类上的泛型参数约束会导致编译器崩溃 [英] Generic parameter constraint on class crashes the compiler
问题描述
这是一些swift3代码的简化形式:
class GenericListViewModel< CellViewModel> {
let cells:[CellViewModel]
必需init(cells:[CellViewModel]){
self.cells = cells
}
}
class ViewController< CellViewModel,ListViewModel:GenericListViewModel< CellViewModel>> {
var viewModel:ListViewModel
init(cellViewModels:[CellViewModel]){
viewModel = ListViewModel(cells:cellViewModels)
}
}
编译器崩溃时出现以下错误:
- 发布IR SIL功能@ _TFC4Xxxx14ViewControllercfT14cellViewModelsGSax__GS0_xq__代表'init'
at /.../ GenericStuff.swift:22:5
Am缺少某些东西,或者是Swift编译器错误?
修改:
我在此报告了 https://bugs.swift.org/browse/SR-3315 ,它看起来像是固定在当前的swift主分支中。
您的系统推送太难了继承。基于其他泛型的子类的泛型往往会打破编译器的大脑,而且通常不是真正意味着什么。 (说:编译器崩溃从来没有借口,所以你应该绝对打开一个 bugreport 。

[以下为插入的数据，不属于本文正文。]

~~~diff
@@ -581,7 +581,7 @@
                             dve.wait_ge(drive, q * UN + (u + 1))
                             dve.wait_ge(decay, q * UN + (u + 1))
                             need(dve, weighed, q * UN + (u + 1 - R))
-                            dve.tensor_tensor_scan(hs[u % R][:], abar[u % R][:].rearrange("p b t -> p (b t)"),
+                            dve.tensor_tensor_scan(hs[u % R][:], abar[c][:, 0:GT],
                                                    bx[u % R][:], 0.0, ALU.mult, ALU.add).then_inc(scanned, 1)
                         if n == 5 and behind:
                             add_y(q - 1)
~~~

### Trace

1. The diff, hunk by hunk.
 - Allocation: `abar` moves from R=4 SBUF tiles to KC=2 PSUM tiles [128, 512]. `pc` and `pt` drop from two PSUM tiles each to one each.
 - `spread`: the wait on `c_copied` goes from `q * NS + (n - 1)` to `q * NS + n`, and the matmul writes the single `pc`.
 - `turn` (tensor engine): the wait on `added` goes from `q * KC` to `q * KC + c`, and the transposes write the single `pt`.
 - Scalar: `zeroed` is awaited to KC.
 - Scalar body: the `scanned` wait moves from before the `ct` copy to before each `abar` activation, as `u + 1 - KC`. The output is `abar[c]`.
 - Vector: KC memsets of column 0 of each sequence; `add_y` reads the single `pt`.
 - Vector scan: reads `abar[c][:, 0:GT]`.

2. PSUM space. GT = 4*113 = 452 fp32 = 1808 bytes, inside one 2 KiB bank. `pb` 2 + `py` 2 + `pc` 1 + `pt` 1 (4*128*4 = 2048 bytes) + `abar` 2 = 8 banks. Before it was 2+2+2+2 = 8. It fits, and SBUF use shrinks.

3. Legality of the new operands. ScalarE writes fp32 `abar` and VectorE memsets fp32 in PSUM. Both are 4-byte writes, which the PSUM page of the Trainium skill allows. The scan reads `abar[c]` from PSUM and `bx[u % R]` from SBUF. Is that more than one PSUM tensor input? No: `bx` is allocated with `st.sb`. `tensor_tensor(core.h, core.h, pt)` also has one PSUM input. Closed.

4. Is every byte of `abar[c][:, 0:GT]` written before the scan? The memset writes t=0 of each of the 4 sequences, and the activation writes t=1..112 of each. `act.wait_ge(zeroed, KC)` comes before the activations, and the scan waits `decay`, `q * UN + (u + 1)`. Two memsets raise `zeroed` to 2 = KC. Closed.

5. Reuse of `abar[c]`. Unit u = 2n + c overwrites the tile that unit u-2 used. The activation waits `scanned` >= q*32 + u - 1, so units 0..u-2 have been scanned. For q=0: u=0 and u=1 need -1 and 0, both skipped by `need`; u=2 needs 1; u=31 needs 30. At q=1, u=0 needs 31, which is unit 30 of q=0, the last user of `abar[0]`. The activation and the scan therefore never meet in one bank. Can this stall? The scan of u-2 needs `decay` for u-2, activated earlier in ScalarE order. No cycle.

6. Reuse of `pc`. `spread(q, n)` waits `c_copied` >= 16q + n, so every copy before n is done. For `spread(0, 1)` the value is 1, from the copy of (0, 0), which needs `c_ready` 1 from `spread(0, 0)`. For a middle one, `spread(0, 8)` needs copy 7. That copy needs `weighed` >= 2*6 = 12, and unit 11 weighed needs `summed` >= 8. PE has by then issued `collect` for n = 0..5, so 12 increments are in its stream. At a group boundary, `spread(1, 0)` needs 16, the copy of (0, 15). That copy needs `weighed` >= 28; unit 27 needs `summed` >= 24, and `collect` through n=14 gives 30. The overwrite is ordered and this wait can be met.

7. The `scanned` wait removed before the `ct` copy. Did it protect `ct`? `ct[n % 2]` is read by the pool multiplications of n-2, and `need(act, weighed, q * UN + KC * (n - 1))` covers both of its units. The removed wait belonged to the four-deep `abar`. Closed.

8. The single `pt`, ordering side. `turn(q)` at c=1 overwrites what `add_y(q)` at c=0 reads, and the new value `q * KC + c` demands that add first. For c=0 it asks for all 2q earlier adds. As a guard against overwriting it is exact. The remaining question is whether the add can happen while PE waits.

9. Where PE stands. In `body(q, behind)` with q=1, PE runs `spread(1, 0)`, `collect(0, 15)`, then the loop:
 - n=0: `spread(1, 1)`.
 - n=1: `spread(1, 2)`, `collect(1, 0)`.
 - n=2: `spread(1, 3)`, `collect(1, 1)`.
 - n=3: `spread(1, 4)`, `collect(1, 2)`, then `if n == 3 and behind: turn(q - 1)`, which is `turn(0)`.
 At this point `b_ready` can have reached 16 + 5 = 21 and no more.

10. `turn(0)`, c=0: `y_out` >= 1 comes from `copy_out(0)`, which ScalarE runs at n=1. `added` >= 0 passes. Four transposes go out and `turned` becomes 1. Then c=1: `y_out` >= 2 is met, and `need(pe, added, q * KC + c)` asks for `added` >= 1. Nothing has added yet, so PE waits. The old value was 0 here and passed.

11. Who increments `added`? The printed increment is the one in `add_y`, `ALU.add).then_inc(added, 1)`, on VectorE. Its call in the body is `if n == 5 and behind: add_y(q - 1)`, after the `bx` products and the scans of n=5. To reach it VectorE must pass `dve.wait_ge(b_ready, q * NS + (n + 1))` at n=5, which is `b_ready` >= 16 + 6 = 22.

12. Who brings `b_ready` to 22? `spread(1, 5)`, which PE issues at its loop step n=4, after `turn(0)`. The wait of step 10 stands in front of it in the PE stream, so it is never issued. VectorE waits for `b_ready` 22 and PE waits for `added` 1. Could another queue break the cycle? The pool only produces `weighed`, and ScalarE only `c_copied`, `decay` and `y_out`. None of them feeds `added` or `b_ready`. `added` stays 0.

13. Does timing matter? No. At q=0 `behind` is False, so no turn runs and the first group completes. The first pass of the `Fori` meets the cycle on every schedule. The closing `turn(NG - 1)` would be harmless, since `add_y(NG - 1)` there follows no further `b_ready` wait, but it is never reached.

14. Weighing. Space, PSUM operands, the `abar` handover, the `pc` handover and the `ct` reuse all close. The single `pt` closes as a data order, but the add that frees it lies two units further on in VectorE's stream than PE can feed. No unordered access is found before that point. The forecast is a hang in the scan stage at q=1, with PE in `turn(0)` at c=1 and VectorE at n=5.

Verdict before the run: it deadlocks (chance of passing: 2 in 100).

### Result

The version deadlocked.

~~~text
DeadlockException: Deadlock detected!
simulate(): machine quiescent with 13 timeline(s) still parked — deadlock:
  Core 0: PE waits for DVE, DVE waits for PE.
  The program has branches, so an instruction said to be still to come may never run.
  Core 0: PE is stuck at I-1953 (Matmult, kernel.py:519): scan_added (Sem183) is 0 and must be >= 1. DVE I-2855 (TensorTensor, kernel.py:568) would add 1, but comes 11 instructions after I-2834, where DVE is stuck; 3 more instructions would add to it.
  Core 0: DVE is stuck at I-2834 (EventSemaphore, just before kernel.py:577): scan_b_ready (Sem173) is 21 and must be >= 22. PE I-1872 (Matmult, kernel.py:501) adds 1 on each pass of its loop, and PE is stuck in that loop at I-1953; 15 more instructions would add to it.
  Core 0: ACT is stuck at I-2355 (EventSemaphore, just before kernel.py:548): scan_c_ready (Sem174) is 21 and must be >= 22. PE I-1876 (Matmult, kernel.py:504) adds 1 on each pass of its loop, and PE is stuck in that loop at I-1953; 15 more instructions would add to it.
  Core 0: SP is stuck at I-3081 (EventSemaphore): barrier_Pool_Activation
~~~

)
你真的想要子类化 GenericListViewModel
,然后参数化 ViewController
那个精确的子类?这似乎非常复杂,我没有看到你会如何得到任何实际的价值(因为你不能依赖任何额外的方法添加到你的子类,并且你已经有动态分派)。
你可能意味着有一个 CellViewModel
GenericListViewModel< CellViewModel>
所以,假设你不是真的意味着具体的参数化,让继承做它的工作。 ListViewModel
应为 typealias
,而不是类型参数:
class ViewController< CellViewModel> {
typealias ListViewModel = GenericListViewModel< CellViewModel>
var viewModel:ListViewModel
init(cellViewModels:[CellViewModel]){
viewModel = ListViewModel(cells:cellViewModels)
}
}
现在很好。也就是说,你真的需要视图模型作为参考类型吗?查看模型通常不需要身份本身(除非你使用KVO观察它们)。它们可以包装引用类型,但作为适配器,值类型通常很好。假设这是真的,那么这可以并且应该简化为结构:
struct GenericListViewModel< CellViewModel> {
let cells:[CellViewModel]
}
class ViewController< CellViewModel> {
typealias ListViewModel = GenericListViewModel< CellViewModel>
var viewModel:ListViewModel
init(cellViewModels:[CellViewModel]){
viewModel = ListViewModel(cells:cellViewModels)
}
}
您的目标是保持每个控制器特定的其他状态,我会非常小心使用子类。听起来你很想混合太多的功能到一个单一的类型。首先,想想你如何以你想象的方式调用你的代码。 ListViewModel
不受 init
调用的约束,因此不能使用类型推断。你必须像下面这样初始化:
let vc:ViewController< SomeCellModel,GenericListViewModelSubclass< SomeCellModel> = ViewController(cells:cells)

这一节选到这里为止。